What the exercise asks: Retype the records in full, exactly as they stand.

Records drawn from a dataset:
BEGIN
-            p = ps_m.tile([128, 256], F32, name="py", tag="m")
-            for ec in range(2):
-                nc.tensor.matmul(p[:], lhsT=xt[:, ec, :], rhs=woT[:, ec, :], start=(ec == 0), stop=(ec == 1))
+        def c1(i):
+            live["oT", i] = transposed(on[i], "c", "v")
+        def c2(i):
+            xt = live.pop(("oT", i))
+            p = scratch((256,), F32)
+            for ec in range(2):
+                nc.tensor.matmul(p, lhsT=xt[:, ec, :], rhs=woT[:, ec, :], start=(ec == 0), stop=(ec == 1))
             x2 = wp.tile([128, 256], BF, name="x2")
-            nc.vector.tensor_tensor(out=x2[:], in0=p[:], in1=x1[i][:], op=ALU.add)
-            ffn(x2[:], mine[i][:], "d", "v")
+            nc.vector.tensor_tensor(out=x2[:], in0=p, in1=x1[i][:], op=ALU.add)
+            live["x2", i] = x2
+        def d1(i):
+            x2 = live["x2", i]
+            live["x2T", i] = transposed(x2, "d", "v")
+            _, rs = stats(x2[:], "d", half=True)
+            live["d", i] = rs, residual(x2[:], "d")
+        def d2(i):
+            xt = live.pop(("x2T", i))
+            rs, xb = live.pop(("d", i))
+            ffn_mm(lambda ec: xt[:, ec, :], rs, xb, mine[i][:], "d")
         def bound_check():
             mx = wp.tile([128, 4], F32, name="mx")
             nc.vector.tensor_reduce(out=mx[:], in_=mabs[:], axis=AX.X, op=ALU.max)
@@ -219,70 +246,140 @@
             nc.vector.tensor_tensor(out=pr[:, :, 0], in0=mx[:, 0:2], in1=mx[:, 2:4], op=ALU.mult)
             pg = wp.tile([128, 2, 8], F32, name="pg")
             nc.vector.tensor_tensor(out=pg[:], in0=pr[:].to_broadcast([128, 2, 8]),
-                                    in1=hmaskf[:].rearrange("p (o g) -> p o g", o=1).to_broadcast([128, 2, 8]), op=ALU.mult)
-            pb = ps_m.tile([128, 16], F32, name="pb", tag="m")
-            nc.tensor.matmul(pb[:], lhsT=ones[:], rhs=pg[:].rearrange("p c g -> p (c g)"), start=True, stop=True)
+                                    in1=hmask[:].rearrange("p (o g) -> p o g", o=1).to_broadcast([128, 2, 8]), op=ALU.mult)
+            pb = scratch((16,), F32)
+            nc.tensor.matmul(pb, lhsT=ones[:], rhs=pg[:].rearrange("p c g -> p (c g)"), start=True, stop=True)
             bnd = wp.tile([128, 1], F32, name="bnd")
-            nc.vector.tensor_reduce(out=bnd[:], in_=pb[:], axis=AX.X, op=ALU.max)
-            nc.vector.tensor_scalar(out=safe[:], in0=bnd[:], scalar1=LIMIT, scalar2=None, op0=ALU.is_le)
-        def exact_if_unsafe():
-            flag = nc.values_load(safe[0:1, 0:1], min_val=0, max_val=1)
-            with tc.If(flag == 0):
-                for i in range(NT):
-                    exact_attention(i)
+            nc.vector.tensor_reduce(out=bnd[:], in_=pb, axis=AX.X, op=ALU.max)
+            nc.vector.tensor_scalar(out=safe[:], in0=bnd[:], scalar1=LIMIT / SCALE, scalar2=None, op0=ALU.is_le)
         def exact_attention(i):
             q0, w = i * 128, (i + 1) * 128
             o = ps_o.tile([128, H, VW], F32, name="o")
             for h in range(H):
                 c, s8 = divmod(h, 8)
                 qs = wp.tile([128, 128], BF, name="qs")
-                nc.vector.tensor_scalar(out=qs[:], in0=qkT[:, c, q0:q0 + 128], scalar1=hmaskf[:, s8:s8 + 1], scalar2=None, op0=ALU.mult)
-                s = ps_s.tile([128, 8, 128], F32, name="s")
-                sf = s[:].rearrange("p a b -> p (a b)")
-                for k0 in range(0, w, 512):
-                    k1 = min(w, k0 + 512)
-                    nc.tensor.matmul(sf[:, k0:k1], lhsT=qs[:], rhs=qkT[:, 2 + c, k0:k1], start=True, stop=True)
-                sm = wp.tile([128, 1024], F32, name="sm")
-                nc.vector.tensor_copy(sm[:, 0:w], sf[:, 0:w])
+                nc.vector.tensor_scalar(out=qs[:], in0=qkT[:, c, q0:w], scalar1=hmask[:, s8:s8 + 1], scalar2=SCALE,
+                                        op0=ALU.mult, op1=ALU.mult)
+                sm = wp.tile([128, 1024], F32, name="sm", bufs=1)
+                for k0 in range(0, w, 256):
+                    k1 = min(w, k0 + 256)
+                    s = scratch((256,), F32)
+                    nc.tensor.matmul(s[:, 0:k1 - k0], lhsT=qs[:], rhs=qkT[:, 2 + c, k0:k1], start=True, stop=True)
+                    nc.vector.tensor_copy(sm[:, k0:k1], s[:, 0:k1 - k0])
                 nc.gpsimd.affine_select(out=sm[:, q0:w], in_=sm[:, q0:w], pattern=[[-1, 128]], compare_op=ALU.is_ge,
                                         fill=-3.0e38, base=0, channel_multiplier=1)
END
Response to the exercise:
-            p = ps_m.tile([128, 256], F32, name="py", tag="m")
-            for ec in range(2):
-                nc.tensor.matmul(p[:], lhsT=xt[:, ec, :], rhs=woT[:, ec, :], start=(ec == 0), stop=(ec == 1))
+        def c1(i):
+            live["oT", i] = transposed(on[i], "c", "v")
+        def c2(i):
+            xt = live.pop(("oT", i))
+            p = scratch((256,), F32)
+            for ec in range(2):
+                nc.tensor.matmul(p, lhsT=xt[:, ec, :], rhs=woT[:, ec, :], start=(ec == 0), stop=(ec == 1))
             x2 = wp.tile([128, 256], BF, name="x2")
-            nc.vector.tensor_tensor(out=x2[:], in0=p[:], in1=x1[i][:], op=ALU.add)
-            ffn(x2[:], mine[i][:], "d", "v")
+            nc.vector.tensor_tensor(out=x2[:], in0=p, in1=x1[i][:], op=ALU.add)
+            live["x2", i] = x2
+        def d1(i):
+            x2 = live["x2", i]
+            live["x2T", i] = transposed(x2, "d", "v")
+            _, rs = stats(x2[:], "d", half=True)
+            live["d", i] = rs, residual(x2[:], "d")
+        def d2(i):
+            xt = live.pop(("x2T", i))
+            rs, xb = live.pop(("d", i))
+            ffn_mm(lambda ec: xt[:, ec, :], rs, xb, mine[i][:], "d")
         def bound_check():
             mx = wp.tile([128, 4], F32, name="mx")
             nc.vector.tensor_reduce(out=mx[:], in_=mabs[:], axis=AX.X, op=ALU.max)
@@ -219,70 +246,140 @@
             nc.vector.tensor_tensor(out=pr[:, :, 0], in0=mx[:, 0:2], in1=mx[:, 2:4], op=ALU.mult)
             pg = wp.tile([128, 2, 8], F32, name="pg")
             nc.vector.tensor_tensor(out=pg[:], in0=pr[:].to_broadcast([128, 2, 8]),
-                                    in1=hmaskf[:].rearrange("p (o g) -> p o g", o=1).to_broadcast([128, 2, 8]), op=ALU.mult)
-            pb = ps_m.tile([128, 16], F32, name="pb", tag="m")
-            nc.tensor.matmul(pb[:], lhsT=ones[:], rhs=pg[:].rearrange("p c g -> p (c g)"), start=True, stop=True)
+                                    in1=hmask[:].rearrange("p (o g) -> p o g", o=1).to_broadcast([128, 2, 8]), op=ALU.mult)
+            pb = scratch((16,), F32)
+            nc.tensor.matmul(pb, lhsT=ones[:], rhs=pg[:].rearrange("p c g -> p (c g)"), start=True, stop=True)
             bnd = wp.tile([128, 1], F32, name="bnd")
-            nc.vector.tensor_reduce(out=bnd[:], in_=pb[:], axis=AX.X, op=ALU.max)
-            nc.vector.tensor_scalar(out=safe[:], in0=bnd[:], scalar1=LIMIT, scalar2=None, op0=ALU.is_le)
-        def exact_if_unsafe():
-            flag = nc.values_load(safe[0:1, 0:1], min_val=0, max_val=1)
-            with tc.If(flag == 0):
-                for i in range(NT):
-                    exact_attention(i)
+            nc.vector.tensor_reduce(out=bnd[:], in_=pb, axis=AX.X, op=ALU.max)
+            nc.vector.tensor_scalar(out=safe[:], in0=bnd[:], scalar1=LIMIT / SCALE, scalar2=None, op0=ALU.is_le)
         def exact_attention(i):
             q0, w = i * 128, (i + 1) * 128
             o = ps_o.tile([128, H, VW], F32, name="o")
             for h in range(H):
                 c, s8 = divmod(h, 8)
                 qs = wp.tile([128, 128], BF, name="qs")
-                nc.vector.tensor_scalar(out=qs[:], in0=qkT[:, c, q0:q0 + 128], scalar1=hmaskf[:, s8:s8 + 1], scalar2=None, op0=ALU.mult)
-                s = ps_s.tile([128, 8, 128], F32, name="s")
-                sf = s[:].rearrange("p a b -> p (a b)")
-                for k0 in range(0, w, 512):
-                    k1 = min(w, k0 + 512)
-                    nc.tensor.matmul(sf[:, k0:k1], lhsT=qs[:], rhs=qkT[:, 2 + c, k0:k1], start=True, stop=True)
-                sm = wp.tile([128, 1024], F32, name="sm")
-                nc.vector.tensor_copy(sm[:, 0:w], sf[:, 0:w])
+                nc.vector.tensor_scalar(out=qs[:], in0=qkT[:, c, q0:w], scalar1=hmask[:, s8:s8 + 1], scalar2=SCALE,
+                                        op0=ALU.mult, op1=ALU.mult)
+                sm = wp.tile([128, 1024], F32, name="sm", bufs=1)
+                for k0 in range(0, w, 256):
+                    k1 = min(w, k0 + 256)
+                    s = scratch((256,), F32)
+                    nc.tensor.matmul(s[:, 0:k1 - k0], lhsT=qs[:], rhs=qkT[:, 2 + c, k0:k1], start=True, stop=True)
+                    nc.vector.tensor_copy(sm[:, k0:k1], s[:, 0:k1 - k0])
                 nc.gpsimd.affine_select(out=sm[:, q0:w], in_=sm[:, q0:w], pattern=[[-1, 128]], compare_op=ALU.is_ge,
                                         fill=-3.0e38, base=0, channel_multiplier=1)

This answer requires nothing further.